09.03.2010, 12:30 Uhr

HEINZ LINDNER KEHRT NACH LINZ ZURÜCK

Heinz Lindner kehrt nach Linz zurück

Wenn Austria-Tormann Heinz Lindner heute auf der Gugl im violetten Tor steht, wird er sich wie kein anderes Veilchen zu Hause fühlen. In Linz geboren und aufgewachsen, auch jetzt oft noch an freien Wochenenden in der Stahlstadt anzutreffen, darf sich der waschechte Oberösterreicher vor den Augen von Eltern und Freunden über ein halbes Heimspiel freuen.

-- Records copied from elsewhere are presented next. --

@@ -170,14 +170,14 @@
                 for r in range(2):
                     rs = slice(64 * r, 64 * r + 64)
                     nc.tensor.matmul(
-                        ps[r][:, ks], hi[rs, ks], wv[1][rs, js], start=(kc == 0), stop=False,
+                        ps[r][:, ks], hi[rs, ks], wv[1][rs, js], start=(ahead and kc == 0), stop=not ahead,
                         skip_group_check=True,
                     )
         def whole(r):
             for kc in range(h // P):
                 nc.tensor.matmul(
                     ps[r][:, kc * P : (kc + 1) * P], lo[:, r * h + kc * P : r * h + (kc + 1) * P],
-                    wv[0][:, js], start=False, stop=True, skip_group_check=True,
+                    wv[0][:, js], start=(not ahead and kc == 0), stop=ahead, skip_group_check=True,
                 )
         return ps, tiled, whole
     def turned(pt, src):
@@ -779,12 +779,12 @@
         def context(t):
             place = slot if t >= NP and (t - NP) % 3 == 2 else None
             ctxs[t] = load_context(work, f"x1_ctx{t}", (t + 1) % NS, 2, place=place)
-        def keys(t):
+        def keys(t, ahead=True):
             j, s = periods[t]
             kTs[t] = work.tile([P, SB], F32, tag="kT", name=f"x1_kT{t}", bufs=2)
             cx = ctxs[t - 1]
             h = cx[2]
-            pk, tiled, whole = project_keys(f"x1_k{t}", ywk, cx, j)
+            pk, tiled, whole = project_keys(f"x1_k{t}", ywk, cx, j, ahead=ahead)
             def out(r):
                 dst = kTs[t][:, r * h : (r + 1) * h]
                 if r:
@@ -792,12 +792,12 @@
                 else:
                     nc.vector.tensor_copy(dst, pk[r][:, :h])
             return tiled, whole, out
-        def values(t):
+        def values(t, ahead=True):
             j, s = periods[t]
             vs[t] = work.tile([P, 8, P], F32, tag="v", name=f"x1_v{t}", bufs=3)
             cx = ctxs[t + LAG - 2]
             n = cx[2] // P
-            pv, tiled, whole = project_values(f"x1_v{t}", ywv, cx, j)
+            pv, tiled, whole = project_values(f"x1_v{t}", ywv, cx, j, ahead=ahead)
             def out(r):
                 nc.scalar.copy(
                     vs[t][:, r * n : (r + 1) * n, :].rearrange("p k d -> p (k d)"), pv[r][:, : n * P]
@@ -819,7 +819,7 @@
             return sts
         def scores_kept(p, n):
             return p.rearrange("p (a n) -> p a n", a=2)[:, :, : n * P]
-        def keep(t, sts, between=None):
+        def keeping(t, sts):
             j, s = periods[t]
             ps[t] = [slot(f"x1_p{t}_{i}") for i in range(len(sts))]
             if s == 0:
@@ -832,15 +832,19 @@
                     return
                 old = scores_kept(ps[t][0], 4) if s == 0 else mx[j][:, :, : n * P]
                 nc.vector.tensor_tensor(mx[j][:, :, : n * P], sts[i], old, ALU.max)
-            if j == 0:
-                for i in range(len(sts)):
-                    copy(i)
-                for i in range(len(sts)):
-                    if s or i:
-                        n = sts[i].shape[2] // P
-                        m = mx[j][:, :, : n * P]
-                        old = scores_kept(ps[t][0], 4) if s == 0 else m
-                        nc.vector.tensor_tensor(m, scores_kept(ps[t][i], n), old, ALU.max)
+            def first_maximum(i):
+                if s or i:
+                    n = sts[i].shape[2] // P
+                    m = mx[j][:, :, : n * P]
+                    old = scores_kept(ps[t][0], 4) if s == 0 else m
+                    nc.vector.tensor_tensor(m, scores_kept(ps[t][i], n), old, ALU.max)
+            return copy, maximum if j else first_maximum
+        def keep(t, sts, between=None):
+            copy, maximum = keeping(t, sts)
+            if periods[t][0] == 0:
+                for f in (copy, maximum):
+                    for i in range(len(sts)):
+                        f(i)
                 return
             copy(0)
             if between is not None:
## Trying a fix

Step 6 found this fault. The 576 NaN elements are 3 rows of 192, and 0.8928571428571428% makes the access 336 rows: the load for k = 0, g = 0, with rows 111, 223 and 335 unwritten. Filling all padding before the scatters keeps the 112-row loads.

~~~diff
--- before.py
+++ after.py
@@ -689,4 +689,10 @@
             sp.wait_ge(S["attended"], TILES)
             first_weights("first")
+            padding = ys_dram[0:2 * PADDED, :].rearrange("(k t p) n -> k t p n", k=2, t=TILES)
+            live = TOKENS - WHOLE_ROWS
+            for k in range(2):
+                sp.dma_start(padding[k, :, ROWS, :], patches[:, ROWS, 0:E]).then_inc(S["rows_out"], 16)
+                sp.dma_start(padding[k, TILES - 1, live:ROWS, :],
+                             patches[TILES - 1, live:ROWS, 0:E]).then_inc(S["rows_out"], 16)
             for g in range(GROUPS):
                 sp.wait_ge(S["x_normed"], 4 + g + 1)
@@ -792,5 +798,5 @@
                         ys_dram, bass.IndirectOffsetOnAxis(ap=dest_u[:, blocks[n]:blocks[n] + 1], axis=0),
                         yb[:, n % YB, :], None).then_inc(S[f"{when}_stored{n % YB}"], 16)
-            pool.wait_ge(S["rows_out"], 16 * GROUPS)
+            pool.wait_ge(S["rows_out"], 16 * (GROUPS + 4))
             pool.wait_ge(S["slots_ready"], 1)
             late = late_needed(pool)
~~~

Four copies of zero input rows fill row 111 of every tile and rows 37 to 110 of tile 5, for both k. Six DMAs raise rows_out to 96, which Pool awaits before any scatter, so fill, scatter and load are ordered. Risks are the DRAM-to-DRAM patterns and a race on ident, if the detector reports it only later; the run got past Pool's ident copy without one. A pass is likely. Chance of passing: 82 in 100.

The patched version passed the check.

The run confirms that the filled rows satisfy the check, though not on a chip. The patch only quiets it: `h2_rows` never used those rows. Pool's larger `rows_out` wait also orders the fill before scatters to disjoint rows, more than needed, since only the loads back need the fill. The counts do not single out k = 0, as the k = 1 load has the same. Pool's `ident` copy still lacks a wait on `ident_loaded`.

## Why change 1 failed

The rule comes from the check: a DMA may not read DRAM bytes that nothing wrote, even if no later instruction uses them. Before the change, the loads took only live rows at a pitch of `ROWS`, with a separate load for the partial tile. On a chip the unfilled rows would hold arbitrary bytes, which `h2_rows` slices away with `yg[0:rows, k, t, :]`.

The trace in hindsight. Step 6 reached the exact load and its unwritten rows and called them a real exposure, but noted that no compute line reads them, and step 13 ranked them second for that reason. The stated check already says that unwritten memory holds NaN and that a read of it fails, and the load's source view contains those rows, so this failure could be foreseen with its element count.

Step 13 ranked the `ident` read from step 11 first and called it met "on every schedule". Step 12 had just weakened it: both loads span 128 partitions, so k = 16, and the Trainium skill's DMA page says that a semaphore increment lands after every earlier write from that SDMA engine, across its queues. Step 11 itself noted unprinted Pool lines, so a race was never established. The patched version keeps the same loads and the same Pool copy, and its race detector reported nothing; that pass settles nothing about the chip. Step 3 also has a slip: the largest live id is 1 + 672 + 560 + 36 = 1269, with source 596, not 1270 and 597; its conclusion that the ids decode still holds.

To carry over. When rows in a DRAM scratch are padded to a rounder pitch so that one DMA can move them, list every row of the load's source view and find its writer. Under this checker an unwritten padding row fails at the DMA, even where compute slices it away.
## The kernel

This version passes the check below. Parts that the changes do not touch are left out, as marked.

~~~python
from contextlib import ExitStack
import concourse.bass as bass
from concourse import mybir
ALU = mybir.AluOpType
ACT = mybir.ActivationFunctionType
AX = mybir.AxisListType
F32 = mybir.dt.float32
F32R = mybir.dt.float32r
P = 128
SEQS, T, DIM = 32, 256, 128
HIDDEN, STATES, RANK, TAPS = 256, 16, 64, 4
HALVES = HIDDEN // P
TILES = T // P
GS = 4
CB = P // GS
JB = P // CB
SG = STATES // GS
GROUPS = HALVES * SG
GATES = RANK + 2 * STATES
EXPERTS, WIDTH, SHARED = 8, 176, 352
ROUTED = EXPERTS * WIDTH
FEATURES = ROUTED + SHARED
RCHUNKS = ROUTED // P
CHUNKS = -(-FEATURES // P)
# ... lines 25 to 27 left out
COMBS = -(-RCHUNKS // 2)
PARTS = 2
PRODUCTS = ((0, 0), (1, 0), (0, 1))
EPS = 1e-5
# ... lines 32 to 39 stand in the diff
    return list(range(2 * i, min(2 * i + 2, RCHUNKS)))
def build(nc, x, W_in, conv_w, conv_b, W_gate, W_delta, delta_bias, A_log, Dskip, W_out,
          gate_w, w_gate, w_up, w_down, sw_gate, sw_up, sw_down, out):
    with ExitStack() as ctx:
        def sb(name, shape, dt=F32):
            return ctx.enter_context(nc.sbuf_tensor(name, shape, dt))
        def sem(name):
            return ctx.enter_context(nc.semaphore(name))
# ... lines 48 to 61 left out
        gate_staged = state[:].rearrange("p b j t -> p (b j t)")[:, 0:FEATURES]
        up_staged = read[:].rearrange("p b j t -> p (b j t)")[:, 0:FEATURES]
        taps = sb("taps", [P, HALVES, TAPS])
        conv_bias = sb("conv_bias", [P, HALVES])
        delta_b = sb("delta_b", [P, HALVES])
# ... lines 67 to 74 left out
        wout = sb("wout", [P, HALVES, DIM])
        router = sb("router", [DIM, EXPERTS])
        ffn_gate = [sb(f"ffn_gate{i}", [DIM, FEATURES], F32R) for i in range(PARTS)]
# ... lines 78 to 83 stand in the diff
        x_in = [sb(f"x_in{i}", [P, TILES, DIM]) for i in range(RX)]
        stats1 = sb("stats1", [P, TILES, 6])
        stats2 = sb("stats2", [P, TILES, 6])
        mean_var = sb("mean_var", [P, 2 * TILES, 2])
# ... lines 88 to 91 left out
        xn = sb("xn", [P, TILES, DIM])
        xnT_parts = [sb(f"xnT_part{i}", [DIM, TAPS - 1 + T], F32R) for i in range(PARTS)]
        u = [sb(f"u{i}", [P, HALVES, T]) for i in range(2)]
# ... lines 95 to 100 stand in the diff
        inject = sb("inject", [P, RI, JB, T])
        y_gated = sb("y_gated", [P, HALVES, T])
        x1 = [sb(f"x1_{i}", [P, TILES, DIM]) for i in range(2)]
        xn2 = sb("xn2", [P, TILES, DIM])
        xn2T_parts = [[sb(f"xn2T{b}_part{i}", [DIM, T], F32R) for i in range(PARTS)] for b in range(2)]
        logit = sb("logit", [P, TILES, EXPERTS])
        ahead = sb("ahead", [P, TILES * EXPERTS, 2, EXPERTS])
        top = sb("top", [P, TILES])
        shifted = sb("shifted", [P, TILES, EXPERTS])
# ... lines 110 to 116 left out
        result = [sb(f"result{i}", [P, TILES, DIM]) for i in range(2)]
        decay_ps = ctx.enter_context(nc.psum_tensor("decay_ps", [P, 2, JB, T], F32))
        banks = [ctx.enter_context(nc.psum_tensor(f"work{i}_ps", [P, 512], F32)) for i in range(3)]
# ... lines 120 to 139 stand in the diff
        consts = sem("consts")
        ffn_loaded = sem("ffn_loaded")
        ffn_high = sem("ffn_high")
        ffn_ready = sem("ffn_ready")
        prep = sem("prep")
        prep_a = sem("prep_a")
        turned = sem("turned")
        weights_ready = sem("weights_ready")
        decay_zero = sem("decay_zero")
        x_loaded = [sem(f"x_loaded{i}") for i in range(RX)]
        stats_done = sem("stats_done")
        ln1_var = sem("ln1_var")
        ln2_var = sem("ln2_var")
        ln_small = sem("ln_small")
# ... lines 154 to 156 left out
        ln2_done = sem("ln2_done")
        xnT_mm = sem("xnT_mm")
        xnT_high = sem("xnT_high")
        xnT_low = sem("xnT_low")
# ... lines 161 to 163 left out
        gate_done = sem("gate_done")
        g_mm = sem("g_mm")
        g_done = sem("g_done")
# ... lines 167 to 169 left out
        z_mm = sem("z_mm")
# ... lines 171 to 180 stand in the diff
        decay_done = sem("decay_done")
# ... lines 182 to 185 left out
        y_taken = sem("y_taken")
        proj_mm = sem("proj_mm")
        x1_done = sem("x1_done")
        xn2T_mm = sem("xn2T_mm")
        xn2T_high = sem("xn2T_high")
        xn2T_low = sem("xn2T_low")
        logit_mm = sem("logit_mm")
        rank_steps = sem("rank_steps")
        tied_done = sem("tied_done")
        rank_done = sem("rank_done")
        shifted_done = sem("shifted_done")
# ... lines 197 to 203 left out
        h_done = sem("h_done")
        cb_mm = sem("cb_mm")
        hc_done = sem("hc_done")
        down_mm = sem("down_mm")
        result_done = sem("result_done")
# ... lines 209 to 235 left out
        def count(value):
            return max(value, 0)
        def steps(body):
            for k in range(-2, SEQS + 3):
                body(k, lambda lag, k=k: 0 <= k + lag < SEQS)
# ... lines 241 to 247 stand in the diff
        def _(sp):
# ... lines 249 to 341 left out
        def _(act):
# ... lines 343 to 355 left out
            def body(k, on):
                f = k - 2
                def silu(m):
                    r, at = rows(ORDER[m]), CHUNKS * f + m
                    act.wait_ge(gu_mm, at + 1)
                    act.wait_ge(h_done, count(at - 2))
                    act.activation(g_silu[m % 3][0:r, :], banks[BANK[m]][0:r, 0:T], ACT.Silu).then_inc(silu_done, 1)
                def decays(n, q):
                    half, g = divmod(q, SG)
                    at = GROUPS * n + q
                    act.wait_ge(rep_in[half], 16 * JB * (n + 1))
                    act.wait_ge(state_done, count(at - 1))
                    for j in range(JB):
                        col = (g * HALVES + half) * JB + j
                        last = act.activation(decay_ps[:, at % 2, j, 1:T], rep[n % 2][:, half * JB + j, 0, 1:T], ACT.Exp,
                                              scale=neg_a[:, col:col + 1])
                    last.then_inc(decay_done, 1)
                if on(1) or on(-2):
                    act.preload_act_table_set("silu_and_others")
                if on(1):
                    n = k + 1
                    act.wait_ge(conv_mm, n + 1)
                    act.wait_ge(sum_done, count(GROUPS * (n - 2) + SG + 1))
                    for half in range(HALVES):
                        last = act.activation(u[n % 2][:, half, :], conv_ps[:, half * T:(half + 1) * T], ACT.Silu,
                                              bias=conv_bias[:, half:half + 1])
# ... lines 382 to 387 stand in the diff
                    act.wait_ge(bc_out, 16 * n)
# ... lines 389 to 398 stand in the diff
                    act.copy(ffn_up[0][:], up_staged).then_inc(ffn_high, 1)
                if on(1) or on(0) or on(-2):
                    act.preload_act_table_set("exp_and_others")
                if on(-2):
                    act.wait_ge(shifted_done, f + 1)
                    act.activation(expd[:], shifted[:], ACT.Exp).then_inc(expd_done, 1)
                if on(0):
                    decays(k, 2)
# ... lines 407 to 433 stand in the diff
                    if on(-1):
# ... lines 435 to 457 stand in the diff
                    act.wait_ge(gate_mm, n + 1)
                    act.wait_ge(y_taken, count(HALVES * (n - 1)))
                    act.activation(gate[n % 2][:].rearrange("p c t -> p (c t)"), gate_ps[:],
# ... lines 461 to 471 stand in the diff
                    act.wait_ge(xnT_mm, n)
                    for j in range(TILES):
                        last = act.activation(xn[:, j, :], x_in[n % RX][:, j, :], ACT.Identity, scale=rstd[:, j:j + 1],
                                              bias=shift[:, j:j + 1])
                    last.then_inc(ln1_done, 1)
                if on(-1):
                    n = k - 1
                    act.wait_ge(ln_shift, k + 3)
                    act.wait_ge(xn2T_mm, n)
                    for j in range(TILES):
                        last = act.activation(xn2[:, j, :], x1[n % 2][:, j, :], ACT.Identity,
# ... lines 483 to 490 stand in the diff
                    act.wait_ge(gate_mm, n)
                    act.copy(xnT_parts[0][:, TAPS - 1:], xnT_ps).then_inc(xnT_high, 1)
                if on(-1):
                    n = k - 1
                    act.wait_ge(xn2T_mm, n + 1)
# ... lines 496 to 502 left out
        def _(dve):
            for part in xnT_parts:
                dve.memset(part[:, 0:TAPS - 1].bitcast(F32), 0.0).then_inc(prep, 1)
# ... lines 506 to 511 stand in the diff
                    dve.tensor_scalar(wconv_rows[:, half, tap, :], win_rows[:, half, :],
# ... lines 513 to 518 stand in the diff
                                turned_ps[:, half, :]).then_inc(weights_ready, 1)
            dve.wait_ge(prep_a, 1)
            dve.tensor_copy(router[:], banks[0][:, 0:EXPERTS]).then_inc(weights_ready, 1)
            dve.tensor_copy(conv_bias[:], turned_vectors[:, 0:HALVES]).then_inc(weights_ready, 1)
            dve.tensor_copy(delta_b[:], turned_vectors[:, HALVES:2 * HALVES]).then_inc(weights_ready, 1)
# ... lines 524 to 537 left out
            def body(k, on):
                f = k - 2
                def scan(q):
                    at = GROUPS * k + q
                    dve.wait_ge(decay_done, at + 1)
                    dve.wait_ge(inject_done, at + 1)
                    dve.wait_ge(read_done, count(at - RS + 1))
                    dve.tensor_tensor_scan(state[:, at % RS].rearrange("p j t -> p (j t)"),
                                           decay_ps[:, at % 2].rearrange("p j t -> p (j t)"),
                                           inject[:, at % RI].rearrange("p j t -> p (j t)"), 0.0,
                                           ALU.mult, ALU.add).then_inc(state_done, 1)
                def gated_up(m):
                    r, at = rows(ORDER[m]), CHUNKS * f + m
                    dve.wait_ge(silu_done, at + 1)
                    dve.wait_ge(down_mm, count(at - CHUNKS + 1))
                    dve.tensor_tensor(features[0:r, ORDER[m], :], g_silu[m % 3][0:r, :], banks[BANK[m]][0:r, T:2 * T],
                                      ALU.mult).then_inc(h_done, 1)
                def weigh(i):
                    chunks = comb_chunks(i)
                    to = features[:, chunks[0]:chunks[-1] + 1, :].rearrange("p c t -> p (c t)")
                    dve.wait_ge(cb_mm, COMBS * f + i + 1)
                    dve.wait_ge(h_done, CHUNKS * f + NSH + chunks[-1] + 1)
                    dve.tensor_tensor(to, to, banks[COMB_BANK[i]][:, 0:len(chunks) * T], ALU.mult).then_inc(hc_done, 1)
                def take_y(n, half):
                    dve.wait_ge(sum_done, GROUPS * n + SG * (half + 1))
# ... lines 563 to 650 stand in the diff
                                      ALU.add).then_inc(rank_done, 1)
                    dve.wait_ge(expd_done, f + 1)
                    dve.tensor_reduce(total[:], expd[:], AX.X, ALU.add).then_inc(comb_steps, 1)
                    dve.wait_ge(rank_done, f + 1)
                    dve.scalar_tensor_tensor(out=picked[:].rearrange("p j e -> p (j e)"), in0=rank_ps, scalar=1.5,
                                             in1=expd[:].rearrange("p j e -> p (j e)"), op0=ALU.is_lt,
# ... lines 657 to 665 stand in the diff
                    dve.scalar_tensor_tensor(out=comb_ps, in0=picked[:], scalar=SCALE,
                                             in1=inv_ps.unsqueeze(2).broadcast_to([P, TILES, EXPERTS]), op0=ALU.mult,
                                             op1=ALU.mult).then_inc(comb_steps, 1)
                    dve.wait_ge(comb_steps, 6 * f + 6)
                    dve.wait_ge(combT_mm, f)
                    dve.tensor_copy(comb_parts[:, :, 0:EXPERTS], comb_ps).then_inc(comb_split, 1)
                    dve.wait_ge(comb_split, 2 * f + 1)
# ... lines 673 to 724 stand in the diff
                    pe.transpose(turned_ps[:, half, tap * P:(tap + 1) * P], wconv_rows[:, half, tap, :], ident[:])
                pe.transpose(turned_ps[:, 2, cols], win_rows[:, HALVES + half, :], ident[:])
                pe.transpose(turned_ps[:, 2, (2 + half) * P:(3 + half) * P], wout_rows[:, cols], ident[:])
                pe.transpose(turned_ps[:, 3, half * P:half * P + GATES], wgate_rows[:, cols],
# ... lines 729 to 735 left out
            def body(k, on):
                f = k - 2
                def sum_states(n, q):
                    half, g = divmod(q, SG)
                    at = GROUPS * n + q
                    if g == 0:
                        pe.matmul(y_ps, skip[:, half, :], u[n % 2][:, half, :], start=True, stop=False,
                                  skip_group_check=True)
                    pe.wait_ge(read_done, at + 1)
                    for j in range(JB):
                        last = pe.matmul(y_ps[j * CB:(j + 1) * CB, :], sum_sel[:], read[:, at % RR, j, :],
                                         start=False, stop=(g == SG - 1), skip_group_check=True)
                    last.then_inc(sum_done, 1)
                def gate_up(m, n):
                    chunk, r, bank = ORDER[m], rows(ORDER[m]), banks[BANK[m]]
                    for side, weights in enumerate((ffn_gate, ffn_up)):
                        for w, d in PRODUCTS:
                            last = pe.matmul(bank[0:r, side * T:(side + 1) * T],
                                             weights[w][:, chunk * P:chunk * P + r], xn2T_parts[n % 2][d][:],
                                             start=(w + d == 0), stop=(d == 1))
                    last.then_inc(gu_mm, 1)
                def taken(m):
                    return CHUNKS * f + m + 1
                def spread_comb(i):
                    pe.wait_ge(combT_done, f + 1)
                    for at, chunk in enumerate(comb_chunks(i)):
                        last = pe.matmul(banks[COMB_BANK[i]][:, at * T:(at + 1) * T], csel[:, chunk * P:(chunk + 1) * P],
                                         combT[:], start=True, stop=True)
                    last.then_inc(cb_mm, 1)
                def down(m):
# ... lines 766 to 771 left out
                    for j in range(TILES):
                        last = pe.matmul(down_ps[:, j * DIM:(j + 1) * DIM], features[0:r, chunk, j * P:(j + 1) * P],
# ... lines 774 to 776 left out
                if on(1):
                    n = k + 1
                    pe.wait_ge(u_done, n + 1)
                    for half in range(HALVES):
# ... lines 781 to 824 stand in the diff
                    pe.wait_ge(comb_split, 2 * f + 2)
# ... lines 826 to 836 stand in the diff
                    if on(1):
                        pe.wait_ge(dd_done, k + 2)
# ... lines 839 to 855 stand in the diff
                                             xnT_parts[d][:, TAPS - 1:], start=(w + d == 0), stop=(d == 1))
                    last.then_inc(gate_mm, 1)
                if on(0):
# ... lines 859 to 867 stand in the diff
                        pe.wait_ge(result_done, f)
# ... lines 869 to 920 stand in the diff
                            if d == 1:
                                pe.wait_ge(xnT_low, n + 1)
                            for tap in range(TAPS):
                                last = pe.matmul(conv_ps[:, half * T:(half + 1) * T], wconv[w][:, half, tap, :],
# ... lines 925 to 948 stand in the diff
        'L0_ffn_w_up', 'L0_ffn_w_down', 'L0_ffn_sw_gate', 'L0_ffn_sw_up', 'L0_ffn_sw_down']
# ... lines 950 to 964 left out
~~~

Allzu große Sympathiegefühle für den LASK gibt es von ihm zumindest sportlich gesehen trotzdem nicht:  „Nach dem 0:1 in Wien am Samstag sind wir alle ordentlich aufgestachelt. Wir wollen Revanche und bei hoffentlich deutlich besseren Bodenverhältnissen zeigen, was wirklich in uns steckt.“ Dass der Untergrund zwar keine Entschuldigung, aber sehr wohl ein Mitgrund für den schmerzhaften Punkteverlust gegen die Linzer war, ist Lindner überzeugt: „Wir sind eine spielerische Mannschaft, die ihre Tugenden bei dieser Witterung kaum zeigen konnte. Ich gehe davon aus, dass wir in Linz nicht noch einmal dieses Pech haben werden. Selbst wenn, müssen wir einfach noch cleverer agieren. Es geht um sehr viel und dessen sind wir uns auch bewusst.“


Aufzupassen gilt es für ihn bei den Linzern vor allem auf Ex-Veilchen Florian Metz: „Klar ist er gerade gegen uns topmotiviert. Für mich war Metz der stärkste Mann auf dem Platz, wobei auch Christoph Saurer und Silvije Cavlina einen guten Job gemacht haben.“ Insgesamt war für ihn beim ersten Kräftemessen mit den Linzern aber kein großer Leistungsunterschied auszumachen: „Sie haben deutlich weniger geschossen als wir. In Wahrheit hatte ich im ganzen Spiel nur zu Beginn gleich einen schweren Ball zu halten. Der war gut für mein Selbstvertrauen. Danach kam der LASK bis auf den Zufallstreffer nicht mehr gefährlich in den Strafraum.“

 

Sein trockenes Resümee nach dem dritten Meisterschaftseinsatz für die Wiener Austria: „Es klingt komisch, aber ich habe schnell an Routine gewonnen. Die Nervosität wie bei meinem ersten überraschenden Einsatz gegen Kapfenberg ist weg, ich finde mich immer besser zu Recht.“  Der Niveauunterschied zwischen der zweithöchsten Spielklasse mit den Amateuren und der Bundesliga ist für den 19-Jährigen gering: „Ein Tormann muss in jedem Spiel von der ersten Sekunde weg voll konzentriert sein. Der Druck ist höher, aber damit kann ich gut umgehen. Was das Level angeht, ist der Sprung nicht mehr allzu groß. Alles geht schneller, manche Schützen sind klarerweise individuell gefährlicher, aber mehr auch nicht.“


Der großen Möglichkeit ist sich der Youngster aber auf alle Fälle bewusst: „Ich genieße alle Spiele und die tollen Erfahrungen, die ich derzeit sammeln kann. Es ist schade, dass meine Chance nun aufgrund von Verletzungen und nicht allein aufgrund starker Trainingsleistungen zustande kam, aber es ist wie es ist. Die Austria braucht jetzt einen verlässlichen Tormann und ich bin da.“


Ein Zeichen dafür, dass das Selbstvertrauen bei Lindner passt, sind auch die vermehrten Wortmeldungen im Spiel, schallten seine Kommandos doch vergangenen Samstag 90 Minuten lang lautstark über den Platz: „Sicher traue ich mich auch hier jetzt schon viel mehr. Es gehört einfach zu meinen Job, mit den Vorderleuten zu kommunizieren, mit Flüstern werde ich hier nicht weit kommen“, schmunzelt er.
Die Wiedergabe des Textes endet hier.